======== Data to process ========

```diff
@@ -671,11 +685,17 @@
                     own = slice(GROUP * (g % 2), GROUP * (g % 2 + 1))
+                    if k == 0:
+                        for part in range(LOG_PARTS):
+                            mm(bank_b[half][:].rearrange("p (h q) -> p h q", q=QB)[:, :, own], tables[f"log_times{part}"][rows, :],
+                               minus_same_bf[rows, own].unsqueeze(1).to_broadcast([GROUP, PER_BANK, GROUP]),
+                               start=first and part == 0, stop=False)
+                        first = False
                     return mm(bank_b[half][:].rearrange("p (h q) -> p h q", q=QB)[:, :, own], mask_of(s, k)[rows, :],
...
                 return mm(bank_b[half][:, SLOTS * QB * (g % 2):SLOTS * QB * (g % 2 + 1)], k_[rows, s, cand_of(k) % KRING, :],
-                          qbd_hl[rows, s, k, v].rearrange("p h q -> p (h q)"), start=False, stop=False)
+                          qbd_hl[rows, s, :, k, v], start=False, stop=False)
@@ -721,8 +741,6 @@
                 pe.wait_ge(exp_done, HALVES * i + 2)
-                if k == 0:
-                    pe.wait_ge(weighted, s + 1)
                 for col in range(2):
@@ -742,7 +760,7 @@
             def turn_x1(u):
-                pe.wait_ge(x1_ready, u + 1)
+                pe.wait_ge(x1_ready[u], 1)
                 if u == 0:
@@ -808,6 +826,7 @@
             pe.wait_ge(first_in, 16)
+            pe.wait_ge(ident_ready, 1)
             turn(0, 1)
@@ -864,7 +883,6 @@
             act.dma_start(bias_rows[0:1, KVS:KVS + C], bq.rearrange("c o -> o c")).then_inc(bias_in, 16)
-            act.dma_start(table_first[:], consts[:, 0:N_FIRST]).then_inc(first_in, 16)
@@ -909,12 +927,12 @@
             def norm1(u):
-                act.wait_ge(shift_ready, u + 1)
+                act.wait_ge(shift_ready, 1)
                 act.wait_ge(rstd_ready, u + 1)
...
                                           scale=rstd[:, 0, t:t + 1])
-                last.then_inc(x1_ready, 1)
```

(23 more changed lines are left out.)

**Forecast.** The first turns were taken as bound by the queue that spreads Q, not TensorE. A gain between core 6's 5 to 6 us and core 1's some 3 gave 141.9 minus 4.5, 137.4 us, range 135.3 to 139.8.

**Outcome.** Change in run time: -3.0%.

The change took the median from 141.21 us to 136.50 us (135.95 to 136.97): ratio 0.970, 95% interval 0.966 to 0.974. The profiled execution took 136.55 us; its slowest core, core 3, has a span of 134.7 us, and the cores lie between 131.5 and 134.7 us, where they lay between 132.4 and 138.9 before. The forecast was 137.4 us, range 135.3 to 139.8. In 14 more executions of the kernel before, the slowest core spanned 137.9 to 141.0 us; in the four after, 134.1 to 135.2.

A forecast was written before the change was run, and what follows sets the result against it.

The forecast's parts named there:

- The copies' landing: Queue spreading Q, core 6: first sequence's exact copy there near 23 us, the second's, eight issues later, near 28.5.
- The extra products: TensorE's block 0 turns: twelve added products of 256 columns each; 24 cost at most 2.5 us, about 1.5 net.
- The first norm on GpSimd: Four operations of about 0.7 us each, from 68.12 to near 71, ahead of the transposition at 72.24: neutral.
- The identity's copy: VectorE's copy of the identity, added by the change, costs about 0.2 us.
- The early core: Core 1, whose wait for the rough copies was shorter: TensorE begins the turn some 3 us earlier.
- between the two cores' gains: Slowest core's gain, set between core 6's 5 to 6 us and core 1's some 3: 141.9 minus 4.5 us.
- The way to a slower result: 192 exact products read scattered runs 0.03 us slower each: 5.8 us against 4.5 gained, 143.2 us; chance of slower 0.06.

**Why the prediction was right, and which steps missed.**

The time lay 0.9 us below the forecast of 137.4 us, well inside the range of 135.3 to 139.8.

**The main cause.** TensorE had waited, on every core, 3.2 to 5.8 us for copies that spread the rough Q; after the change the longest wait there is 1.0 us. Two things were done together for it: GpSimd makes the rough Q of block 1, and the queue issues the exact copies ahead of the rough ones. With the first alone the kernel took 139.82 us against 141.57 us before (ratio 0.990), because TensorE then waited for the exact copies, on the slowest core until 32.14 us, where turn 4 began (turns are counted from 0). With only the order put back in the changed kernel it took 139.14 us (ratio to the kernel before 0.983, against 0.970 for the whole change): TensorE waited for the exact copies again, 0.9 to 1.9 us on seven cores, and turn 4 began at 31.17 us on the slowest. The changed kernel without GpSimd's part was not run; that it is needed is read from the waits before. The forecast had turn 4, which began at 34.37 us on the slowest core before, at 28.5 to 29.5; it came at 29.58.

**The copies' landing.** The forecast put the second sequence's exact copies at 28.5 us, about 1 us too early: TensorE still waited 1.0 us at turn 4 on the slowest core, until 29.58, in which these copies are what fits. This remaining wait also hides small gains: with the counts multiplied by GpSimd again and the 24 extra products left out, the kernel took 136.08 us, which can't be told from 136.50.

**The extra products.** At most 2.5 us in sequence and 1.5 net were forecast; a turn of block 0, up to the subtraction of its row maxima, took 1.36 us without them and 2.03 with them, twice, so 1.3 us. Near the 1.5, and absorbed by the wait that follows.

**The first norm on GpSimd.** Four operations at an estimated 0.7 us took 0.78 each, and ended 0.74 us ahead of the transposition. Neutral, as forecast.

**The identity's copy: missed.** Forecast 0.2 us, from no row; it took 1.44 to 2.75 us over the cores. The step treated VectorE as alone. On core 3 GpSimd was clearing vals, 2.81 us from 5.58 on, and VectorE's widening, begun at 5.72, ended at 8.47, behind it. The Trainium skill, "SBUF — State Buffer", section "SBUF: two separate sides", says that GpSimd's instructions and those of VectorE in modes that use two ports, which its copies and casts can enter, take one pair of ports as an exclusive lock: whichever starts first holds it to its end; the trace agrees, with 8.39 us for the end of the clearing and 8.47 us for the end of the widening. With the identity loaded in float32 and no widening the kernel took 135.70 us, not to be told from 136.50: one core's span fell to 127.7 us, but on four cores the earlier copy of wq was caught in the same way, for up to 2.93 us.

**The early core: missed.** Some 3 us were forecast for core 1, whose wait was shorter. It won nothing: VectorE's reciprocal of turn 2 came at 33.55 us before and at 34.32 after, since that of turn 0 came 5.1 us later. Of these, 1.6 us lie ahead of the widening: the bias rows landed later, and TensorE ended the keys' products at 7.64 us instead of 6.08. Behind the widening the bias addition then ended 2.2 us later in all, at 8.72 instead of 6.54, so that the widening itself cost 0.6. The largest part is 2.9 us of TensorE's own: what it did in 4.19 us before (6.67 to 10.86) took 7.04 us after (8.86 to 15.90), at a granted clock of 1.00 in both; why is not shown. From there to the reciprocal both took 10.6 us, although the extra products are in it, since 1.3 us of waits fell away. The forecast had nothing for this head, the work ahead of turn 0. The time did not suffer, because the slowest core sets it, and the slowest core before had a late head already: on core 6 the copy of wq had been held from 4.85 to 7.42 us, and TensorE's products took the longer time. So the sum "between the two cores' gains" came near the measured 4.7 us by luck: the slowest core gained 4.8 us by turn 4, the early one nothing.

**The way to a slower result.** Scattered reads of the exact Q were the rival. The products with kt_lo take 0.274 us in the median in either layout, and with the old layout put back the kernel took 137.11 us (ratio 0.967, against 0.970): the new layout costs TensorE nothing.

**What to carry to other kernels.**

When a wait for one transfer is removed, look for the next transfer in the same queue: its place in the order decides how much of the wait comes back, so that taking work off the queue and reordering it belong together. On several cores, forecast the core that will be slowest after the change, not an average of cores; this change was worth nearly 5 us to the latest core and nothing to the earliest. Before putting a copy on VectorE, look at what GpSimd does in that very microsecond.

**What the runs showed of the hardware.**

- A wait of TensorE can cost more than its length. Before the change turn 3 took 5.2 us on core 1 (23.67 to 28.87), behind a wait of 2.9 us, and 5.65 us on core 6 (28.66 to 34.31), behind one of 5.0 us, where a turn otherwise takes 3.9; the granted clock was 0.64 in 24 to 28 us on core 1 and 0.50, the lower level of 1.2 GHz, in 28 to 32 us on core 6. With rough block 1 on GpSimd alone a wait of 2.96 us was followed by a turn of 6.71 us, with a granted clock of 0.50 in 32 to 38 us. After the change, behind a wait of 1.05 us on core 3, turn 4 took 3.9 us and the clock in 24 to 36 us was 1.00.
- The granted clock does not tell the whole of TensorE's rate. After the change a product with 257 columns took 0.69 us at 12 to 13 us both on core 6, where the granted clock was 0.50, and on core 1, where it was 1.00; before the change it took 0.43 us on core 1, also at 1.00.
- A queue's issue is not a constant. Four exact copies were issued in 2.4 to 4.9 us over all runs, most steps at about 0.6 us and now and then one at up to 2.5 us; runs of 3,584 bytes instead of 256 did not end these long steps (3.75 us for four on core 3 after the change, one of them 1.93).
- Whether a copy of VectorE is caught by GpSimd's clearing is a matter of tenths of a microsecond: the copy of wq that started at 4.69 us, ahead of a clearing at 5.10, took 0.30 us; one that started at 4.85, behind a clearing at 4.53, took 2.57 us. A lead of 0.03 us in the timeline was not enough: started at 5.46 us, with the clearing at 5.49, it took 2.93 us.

========
======== Data to process ========

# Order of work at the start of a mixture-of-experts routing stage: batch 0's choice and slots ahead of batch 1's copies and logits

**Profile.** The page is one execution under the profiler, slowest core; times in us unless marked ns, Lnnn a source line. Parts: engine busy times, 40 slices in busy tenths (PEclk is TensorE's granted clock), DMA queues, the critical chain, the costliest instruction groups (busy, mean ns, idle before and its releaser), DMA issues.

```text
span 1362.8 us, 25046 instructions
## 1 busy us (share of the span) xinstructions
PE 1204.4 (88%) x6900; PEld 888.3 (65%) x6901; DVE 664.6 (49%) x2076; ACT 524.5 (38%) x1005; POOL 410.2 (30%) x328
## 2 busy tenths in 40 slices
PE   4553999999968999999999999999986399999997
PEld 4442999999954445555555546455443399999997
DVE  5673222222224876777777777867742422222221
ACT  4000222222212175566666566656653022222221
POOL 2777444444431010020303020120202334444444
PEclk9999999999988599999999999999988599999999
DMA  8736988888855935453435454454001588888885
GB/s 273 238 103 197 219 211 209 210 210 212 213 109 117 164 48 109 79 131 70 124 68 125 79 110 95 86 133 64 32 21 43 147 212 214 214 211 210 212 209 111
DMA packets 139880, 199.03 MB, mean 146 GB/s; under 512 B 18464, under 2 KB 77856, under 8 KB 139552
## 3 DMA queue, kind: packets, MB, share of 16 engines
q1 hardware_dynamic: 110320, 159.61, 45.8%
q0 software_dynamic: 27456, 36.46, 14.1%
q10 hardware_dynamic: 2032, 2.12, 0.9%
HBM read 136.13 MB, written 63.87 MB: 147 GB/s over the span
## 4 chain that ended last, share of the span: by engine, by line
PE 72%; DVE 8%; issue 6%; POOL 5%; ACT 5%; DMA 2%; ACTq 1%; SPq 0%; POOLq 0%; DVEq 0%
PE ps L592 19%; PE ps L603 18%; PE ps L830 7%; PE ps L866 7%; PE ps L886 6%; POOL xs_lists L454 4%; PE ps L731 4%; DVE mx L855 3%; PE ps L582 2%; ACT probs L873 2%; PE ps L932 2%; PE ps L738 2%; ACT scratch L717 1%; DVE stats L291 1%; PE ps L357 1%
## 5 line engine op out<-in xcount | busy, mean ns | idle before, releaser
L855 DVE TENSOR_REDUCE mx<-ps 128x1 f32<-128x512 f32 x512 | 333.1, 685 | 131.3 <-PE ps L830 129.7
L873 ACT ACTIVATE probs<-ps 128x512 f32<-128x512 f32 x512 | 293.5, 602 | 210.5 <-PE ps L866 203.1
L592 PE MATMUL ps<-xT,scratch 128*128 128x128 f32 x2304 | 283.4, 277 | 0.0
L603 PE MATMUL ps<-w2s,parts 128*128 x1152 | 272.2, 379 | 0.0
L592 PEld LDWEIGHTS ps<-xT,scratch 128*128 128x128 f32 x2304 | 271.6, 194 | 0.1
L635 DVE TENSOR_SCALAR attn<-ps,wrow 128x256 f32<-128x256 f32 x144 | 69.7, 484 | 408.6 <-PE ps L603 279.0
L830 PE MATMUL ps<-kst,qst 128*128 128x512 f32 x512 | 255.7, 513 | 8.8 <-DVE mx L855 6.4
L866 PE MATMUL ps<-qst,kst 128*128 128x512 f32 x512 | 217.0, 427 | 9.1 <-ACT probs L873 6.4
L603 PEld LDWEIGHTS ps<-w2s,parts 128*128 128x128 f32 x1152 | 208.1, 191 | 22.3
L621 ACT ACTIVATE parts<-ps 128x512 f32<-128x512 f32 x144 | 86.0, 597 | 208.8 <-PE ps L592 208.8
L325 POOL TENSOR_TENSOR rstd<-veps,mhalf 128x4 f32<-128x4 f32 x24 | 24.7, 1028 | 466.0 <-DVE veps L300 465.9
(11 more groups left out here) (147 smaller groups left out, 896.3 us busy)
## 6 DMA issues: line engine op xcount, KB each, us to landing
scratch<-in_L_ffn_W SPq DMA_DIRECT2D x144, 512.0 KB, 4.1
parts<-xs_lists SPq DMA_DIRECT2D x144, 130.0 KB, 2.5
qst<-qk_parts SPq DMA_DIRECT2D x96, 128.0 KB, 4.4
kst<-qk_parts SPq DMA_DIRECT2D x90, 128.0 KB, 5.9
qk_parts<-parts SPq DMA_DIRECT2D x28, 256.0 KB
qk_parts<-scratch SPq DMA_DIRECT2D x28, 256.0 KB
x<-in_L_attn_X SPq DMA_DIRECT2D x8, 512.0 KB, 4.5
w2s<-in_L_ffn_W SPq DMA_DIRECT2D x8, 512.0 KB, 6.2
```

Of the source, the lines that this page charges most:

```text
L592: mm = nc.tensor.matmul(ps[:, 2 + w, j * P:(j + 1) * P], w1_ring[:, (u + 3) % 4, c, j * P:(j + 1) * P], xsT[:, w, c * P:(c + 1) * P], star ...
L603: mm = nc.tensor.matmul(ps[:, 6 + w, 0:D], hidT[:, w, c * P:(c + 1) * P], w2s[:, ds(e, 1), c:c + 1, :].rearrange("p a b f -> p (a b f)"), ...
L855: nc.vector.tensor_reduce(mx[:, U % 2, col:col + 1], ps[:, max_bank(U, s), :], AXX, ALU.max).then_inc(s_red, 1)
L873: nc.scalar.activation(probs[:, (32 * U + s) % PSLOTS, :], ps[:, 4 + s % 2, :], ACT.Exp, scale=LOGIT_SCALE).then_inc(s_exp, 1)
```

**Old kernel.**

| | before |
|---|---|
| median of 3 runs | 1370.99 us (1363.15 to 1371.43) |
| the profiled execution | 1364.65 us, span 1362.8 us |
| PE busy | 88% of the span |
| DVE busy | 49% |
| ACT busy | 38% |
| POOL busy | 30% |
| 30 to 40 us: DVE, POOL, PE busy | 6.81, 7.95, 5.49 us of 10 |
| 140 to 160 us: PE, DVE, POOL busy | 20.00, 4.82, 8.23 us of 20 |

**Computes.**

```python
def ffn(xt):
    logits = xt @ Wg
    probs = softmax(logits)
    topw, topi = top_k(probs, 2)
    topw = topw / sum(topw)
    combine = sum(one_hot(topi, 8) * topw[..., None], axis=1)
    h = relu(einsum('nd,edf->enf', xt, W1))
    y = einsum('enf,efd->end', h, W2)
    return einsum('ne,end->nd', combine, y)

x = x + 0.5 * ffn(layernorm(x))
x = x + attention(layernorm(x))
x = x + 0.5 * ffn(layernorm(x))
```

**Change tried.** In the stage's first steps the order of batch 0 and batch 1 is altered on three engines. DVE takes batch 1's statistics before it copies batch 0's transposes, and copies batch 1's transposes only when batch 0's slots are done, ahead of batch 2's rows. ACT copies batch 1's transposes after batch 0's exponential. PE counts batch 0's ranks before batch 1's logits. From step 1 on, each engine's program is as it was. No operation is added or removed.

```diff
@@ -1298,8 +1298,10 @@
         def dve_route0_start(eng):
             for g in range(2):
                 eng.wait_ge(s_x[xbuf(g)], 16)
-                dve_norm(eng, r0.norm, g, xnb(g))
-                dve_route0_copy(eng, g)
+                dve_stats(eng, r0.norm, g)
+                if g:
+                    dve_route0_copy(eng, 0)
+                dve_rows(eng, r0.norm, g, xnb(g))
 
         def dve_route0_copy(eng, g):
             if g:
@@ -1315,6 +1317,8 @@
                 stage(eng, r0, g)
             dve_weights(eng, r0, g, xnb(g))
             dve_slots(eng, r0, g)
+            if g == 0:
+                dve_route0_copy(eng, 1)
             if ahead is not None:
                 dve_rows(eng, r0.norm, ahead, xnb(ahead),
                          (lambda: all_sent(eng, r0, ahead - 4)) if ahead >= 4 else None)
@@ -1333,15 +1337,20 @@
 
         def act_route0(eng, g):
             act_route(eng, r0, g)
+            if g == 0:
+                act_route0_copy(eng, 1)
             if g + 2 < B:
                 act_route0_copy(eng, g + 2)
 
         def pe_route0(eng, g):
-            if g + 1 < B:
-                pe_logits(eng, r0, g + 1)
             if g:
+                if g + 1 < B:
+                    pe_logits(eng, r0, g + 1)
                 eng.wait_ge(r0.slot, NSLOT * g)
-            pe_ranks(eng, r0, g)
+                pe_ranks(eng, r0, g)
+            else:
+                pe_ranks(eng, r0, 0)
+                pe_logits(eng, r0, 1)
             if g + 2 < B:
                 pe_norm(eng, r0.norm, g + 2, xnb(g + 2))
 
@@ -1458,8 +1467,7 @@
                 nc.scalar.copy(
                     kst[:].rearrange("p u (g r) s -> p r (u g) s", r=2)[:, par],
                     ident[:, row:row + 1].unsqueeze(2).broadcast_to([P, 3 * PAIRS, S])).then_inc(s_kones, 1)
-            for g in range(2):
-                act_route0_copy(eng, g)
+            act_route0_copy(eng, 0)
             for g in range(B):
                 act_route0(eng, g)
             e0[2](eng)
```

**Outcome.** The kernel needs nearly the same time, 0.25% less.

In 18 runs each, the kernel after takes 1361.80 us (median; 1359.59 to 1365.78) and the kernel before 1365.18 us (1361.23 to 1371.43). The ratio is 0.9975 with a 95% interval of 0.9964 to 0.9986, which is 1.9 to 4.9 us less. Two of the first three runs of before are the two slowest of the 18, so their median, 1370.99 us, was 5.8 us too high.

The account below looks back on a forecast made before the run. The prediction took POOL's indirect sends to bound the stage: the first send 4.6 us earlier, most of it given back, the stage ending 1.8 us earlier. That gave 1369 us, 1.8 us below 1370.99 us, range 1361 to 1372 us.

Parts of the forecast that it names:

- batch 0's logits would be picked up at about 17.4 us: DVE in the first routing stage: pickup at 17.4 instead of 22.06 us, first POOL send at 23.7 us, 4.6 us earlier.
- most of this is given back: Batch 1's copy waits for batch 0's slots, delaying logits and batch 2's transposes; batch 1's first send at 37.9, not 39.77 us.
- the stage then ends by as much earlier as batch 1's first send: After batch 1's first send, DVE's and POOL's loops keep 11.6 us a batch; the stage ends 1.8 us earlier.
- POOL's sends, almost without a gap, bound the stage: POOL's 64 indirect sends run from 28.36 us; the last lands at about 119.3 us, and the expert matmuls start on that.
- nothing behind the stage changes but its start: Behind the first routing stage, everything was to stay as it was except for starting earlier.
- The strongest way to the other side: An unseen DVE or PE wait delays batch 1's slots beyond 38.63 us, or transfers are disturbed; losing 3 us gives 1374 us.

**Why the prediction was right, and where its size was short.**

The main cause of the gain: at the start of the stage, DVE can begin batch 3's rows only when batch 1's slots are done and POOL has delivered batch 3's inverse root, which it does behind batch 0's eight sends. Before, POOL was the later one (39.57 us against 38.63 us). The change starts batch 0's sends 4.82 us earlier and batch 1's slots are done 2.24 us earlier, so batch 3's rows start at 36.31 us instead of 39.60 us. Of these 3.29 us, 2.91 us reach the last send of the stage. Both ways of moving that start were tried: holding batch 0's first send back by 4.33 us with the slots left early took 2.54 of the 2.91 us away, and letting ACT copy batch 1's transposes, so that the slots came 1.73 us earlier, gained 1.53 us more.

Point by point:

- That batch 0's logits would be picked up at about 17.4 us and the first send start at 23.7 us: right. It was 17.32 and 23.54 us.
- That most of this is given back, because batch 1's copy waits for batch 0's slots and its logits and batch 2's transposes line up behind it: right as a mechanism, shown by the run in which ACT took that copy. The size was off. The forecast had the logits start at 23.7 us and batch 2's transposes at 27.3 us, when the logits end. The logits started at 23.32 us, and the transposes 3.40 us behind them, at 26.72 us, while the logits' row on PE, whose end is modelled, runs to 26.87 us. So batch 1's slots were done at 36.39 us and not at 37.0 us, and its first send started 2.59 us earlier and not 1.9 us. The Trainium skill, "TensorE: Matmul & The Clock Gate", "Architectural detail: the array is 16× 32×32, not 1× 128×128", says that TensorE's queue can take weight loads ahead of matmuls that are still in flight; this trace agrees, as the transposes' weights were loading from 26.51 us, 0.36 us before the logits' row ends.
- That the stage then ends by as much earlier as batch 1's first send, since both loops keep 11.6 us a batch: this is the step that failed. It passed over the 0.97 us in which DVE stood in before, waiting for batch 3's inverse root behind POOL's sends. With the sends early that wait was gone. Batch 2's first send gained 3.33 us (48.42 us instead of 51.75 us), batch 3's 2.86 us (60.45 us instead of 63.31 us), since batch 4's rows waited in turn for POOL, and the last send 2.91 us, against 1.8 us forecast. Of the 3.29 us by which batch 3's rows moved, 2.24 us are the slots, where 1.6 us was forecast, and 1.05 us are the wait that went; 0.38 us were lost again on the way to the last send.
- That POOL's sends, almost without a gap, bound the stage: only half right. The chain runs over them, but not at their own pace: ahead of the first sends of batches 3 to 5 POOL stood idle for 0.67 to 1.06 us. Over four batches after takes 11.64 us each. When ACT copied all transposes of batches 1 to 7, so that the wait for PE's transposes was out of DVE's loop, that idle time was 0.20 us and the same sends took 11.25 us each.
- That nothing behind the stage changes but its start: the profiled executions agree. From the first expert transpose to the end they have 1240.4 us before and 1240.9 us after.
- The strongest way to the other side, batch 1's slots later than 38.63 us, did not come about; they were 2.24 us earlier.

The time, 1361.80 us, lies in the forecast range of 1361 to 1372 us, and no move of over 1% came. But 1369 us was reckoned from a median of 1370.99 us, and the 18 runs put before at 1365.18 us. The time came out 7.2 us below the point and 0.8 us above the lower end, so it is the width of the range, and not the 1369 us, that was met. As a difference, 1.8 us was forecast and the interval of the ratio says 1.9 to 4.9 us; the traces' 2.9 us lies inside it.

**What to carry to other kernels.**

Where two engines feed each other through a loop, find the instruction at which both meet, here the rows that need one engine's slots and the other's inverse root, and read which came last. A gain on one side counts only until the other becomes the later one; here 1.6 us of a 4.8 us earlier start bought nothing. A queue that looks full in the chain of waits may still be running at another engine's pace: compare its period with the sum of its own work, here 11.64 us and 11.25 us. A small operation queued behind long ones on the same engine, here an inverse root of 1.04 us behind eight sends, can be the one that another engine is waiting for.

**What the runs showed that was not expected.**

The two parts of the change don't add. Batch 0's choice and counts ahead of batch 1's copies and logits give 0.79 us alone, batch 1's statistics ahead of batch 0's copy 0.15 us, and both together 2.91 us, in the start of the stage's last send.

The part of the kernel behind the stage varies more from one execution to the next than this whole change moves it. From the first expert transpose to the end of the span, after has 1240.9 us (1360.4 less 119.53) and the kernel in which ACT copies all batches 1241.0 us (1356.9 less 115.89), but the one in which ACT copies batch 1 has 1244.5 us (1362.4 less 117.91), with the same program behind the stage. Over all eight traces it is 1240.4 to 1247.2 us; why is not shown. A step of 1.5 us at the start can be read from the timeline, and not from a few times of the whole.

========

▸ **What to work on**
Both the line containing "4.5, 137.4 us, range 135.3 to 139.8." and the line containing "- The first" belong in the answer. Print them and every line above that falls between them exactly, and no others.

▸ **Exercise result**
**Forecast.** The first turns were taken as bound by the queue that spreads Q, not TensorE. A gain between core 6's 5 to 6 us and core 1's some 3 gave 141.9 minus 4.5, 137.4 us, range 135.3 to 139.8.

**Outcome.** Change in run time: -3.0%.

The change took the median from 141.21 us to 136.50 us (135.95 to 136.97): ratio 0.970, 95% interval 0.966 to 0.974. The profiled execution took 136.55 us; its slowest core, core 3, has a span of 134.7 us, and the cores lie between 131.5 and 134.7 us, where they lay between 132.4 and 138.9 before. The forecast was 137.4 us, range 135.3 to 139.8. In 14 more executions of the kernel before, the slowest core spanned 137.9 to 141.0 us; in the four after, 134.1 to 135.2.

A forecast was written before the change was run, and what follows sets the result against it.

The forecast's parts named there:

- The copies' landing: Queue spreading Q, core 6: first sequence's exact copy there near 23 us, the second's, eight issues later, near 28.5.
- The extra products: TensorE's block 0 turns: twelve added products of 256 columns each; 24 cost at most 2.5 us, about 1.5 net.
- The first norm on GpSimd: Four operations of about 0.7 us each, from 68.12 to near 71, ahead of the transposition at 72.24: neutral.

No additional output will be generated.